BAR writes are slow with certain machine configurations
Brief summary of the problem:
BAR (DEVICE_LOCAL | HOST_COHERENT
) writes can be excessively slow for certain regions.
Hardware description:
- CPU: Ryzen 7 3700X (Zen 2)
- GPU: Radeon RX 5700 XT (PowerColor Red Devil)
- MB: Gigabyte X570 Aorus Elite
- System Memory: 16GB
System information:
- Distro name and Version: Arch Linux
- Kernel version: 5.15/5.16 tested
- Custom kernel: Arch stock/xanmod-tt/drm-next tested
- AMD official driver version: N/A (issue happens regardless of userland driver implementation)
How to reproduce the issue:
This linked benchmark tests BAR clearing speeds while allocating up to 90% of VRAM (this is hardcoded to 16GB, so manually adjust line 31 to your VRAM size).
On my setup, roughly half of the regions can be wiped quickly (~1.5ms), while the remaining shows a behavior that is excessively slow (~20ms).
After a BIOS update, the slow regions improved to ~10ms, but this is still unacceptable performance.
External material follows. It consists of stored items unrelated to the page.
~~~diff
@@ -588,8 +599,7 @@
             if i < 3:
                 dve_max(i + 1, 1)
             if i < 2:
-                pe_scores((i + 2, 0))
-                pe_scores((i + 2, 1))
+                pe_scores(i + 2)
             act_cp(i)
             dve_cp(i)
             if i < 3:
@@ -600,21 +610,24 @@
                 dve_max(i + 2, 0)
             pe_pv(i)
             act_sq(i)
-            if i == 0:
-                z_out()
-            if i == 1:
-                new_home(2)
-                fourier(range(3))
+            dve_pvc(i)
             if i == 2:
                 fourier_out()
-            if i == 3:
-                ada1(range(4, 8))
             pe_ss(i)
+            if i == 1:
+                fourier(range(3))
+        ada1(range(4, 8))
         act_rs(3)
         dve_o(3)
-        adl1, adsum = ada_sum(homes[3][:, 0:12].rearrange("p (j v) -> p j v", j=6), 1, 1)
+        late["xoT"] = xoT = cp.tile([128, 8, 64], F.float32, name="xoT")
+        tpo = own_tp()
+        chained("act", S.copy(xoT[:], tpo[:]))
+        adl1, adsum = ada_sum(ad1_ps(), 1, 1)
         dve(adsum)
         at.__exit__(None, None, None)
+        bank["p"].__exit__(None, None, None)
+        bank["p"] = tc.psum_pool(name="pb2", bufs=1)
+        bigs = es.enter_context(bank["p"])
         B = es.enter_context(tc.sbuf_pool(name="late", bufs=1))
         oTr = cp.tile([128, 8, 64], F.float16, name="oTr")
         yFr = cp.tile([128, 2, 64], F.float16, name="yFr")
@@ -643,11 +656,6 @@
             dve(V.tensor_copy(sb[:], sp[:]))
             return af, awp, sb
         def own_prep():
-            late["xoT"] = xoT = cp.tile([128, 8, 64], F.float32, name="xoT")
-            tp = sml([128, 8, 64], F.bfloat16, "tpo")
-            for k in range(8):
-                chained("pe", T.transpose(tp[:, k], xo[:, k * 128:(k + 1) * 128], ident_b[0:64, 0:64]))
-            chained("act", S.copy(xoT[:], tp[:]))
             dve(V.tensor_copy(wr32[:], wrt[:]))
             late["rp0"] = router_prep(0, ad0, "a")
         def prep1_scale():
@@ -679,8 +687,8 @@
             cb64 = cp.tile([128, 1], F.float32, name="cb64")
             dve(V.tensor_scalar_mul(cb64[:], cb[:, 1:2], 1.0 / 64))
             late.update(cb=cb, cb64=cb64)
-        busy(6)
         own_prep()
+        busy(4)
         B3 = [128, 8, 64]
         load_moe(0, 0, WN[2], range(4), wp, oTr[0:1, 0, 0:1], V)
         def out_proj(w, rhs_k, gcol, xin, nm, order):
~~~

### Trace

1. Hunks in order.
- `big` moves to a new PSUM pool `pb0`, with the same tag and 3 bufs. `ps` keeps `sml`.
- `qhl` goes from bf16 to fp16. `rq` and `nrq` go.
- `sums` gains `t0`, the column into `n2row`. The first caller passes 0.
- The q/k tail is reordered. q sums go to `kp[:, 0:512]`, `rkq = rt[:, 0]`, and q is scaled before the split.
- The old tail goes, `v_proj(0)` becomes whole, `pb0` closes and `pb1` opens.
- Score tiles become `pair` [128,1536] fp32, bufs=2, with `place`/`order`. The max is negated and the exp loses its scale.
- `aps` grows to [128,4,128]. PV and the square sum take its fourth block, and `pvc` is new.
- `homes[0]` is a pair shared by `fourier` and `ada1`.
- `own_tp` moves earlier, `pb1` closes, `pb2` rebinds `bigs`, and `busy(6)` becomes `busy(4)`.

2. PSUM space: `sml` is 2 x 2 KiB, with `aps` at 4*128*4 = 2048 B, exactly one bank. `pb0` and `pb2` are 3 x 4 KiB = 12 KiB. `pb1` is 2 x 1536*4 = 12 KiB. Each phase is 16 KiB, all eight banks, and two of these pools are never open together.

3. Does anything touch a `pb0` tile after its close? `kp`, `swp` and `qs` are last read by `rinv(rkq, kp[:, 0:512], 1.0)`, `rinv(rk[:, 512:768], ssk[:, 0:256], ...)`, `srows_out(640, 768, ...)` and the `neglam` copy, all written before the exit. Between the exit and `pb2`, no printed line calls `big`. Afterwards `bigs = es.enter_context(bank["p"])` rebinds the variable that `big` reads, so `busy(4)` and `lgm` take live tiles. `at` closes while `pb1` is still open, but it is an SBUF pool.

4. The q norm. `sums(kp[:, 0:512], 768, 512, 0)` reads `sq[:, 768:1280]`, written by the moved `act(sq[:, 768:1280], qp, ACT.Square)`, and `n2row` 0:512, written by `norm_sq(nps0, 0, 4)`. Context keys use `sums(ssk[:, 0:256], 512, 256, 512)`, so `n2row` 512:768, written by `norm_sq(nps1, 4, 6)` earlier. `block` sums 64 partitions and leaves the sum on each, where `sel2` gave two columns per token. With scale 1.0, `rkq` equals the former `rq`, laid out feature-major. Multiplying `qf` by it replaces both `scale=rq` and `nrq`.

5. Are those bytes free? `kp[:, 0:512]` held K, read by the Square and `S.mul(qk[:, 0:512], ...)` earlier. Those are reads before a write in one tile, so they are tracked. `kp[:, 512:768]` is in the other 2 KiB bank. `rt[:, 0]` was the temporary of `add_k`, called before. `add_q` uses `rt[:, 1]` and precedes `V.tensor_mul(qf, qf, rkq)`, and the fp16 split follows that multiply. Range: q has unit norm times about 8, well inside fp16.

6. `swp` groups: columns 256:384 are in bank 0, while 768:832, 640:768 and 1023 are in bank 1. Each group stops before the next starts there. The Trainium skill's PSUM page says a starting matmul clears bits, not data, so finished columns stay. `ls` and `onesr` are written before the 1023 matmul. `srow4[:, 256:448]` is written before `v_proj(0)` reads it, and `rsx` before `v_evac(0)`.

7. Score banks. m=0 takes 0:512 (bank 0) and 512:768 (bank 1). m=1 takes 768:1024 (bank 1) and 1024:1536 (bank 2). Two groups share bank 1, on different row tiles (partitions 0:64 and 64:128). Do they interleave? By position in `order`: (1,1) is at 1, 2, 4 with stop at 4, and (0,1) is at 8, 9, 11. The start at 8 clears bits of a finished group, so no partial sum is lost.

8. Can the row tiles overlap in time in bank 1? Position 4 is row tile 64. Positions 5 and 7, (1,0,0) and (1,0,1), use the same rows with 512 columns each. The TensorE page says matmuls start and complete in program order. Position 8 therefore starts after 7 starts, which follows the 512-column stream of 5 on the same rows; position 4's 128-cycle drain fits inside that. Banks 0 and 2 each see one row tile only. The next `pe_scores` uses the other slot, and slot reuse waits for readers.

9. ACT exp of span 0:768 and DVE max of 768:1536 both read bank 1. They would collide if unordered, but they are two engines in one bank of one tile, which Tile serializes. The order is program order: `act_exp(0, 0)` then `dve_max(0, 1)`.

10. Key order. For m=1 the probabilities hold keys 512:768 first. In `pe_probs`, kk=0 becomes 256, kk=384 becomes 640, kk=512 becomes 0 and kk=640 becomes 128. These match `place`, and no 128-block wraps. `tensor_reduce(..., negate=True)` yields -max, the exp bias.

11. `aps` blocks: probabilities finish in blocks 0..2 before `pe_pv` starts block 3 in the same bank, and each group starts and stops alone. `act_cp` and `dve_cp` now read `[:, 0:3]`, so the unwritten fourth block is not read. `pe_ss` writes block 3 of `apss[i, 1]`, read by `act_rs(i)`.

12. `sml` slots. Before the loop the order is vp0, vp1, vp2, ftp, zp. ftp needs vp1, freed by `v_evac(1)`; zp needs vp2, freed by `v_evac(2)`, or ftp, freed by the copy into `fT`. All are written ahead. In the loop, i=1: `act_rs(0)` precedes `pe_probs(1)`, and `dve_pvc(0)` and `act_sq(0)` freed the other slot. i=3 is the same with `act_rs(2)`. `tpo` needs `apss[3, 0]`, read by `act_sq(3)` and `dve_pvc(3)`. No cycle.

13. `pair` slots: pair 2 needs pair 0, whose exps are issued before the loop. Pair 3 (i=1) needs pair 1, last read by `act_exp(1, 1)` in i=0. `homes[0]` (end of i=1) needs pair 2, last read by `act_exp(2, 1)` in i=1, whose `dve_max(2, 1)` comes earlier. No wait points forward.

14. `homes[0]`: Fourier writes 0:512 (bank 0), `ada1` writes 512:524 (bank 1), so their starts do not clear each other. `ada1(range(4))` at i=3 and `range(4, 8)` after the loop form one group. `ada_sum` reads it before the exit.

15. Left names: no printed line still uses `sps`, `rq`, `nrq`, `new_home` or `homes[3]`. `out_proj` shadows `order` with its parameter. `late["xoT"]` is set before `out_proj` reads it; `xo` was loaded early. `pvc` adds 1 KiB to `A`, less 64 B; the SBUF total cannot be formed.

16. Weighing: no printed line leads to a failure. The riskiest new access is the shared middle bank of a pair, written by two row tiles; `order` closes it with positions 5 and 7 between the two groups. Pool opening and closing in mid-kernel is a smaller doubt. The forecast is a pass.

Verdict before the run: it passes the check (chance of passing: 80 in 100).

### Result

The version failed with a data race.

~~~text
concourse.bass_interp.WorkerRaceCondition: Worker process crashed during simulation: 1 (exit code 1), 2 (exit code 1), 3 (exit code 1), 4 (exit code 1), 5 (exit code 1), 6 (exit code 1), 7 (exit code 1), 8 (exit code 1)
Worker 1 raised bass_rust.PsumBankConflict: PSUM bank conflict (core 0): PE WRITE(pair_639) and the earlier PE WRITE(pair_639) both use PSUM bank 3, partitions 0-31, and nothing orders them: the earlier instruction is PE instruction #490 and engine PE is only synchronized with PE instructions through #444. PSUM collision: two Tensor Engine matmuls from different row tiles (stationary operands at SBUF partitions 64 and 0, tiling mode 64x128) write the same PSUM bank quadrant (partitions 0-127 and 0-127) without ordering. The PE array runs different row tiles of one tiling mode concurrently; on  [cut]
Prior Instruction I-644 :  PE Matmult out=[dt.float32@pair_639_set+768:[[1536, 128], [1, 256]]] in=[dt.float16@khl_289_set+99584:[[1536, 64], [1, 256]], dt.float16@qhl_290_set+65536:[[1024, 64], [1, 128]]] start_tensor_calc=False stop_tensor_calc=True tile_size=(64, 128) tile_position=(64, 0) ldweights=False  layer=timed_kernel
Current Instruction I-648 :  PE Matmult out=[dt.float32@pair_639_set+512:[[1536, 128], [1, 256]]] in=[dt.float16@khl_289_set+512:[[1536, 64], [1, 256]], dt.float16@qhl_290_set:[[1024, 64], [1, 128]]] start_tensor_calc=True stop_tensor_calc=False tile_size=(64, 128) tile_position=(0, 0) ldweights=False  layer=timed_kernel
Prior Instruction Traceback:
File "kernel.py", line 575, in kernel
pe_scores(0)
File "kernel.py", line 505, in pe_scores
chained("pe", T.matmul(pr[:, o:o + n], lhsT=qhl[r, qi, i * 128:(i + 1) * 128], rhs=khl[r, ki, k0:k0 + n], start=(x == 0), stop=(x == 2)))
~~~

The issue reproduces when both Above 4G decoding and Resizable BAR is enabled in the BIOS.
For me, it goes away when either Resizable BAR is disabled in the BIOS, or I manually patch the kernel to rebind the BAR memory to somewhere else (by patching out this check).
Related issues
Past reports related to poor SAM performance are likely due to this issue. 10x upload time is a reasonable explanation for halved frame rate.
Another user on Discord with X370 and Navi 2 report the same issue but with a different configuration (no reBAR support in BIOS, above 4G enabled, BAR resized by kernel).